Jeśli więc pracownik ma zamiar chorować, to najlepiej na początku roku, gdyż wtedy są jeszcze środki na zastępstwa. Im później, tym gorzej. W końcu księgowa informuje dyrekcję, że pieniędzy nie ma. Wtedy trzeba kombinować.

Klasę można posłać do biblioteki, można połączyć z inną klasą, wysłać na badania do pielęgniarki albo na boisko, można kazać cicho siedzieć w sali lub też po prostu zwolnić do domu, co się robi najczęściej.

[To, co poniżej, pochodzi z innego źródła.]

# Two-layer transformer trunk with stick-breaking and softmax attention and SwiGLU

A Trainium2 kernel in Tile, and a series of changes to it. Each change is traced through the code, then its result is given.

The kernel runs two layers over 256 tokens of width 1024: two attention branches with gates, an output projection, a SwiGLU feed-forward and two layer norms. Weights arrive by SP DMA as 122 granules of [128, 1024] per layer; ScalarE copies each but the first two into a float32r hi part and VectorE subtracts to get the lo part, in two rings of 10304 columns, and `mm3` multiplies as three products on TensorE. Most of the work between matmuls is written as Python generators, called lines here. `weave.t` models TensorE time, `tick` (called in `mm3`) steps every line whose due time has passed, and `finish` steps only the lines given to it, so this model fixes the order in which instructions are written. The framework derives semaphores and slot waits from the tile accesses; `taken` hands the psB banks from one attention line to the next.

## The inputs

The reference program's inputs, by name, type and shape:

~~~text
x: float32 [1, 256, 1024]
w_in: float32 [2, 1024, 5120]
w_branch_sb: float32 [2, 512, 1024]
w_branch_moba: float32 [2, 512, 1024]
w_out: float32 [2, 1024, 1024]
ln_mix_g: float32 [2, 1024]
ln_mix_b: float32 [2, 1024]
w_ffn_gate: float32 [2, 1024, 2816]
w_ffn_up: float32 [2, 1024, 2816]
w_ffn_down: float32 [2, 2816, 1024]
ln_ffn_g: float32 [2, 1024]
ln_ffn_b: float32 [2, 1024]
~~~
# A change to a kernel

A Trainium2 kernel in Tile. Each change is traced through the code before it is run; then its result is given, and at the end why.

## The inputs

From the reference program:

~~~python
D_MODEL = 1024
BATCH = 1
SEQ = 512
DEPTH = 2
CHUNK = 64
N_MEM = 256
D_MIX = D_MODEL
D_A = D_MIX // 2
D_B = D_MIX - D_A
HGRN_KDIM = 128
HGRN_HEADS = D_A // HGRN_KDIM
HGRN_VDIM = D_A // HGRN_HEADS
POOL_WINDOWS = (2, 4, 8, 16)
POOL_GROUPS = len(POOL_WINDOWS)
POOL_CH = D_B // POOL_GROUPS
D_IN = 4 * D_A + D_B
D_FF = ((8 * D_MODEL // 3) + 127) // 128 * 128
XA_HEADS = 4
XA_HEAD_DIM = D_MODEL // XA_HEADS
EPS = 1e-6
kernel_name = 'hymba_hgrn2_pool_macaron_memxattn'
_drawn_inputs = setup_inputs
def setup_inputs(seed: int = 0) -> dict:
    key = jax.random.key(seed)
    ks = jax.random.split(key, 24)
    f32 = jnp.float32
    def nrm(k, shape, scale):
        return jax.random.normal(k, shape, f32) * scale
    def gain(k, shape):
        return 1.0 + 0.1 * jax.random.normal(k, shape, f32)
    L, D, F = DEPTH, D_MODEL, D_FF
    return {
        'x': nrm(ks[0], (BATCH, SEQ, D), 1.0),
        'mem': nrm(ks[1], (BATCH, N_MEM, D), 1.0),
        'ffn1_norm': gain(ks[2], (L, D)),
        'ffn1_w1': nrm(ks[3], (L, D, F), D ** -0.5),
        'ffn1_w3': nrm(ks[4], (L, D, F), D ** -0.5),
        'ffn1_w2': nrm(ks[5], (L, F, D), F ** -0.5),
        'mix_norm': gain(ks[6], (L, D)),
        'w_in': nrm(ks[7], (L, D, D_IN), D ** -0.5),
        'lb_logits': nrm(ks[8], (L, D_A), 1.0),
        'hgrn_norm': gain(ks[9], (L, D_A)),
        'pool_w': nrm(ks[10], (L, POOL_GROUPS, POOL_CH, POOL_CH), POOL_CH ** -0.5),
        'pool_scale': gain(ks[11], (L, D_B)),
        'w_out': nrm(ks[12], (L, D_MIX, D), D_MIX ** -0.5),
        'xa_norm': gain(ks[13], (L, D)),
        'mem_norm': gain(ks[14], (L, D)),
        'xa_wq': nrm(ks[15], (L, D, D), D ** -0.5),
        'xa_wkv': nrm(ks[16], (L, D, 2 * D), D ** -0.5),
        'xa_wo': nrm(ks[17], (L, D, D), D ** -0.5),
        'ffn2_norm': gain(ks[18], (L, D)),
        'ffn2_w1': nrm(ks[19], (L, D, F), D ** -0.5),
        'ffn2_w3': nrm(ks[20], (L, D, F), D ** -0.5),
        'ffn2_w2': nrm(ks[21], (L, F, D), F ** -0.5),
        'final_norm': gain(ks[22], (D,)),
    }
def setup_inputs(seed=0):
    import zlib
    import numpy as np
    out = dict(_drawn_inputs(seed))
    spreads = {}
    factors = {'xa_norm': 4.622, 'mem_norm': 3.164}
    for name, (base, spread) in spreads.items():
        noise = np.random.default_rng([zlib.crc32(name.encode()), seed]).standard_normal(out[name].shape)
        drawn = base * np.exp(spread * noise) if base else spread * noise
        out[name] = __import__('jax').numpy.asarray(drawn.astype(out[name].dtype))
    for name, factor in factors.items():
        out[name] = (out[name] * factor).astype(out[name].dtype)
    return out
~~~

Niektórzy rodzice orientują się, że dziecko ma połowę lekcji z zaplanowanych, a reszta się nie odbyła. To budzi niepokój. Czasem rodzice dzwonią do dyrekcji i się awanturują. Moim zdaniem, zupełnie niepotrzebnie. Od tych awantur kolejni nauczyciele mogą się rozchorować i lekcji będzie jeszcze mniej. Jeśli rodzic chce coś wskórać, to niech modli się za zdrowie nauczycieli. Ja, zapewne dzięki takiemu wsparciu, jeszcze w tym roku nie chorowałem.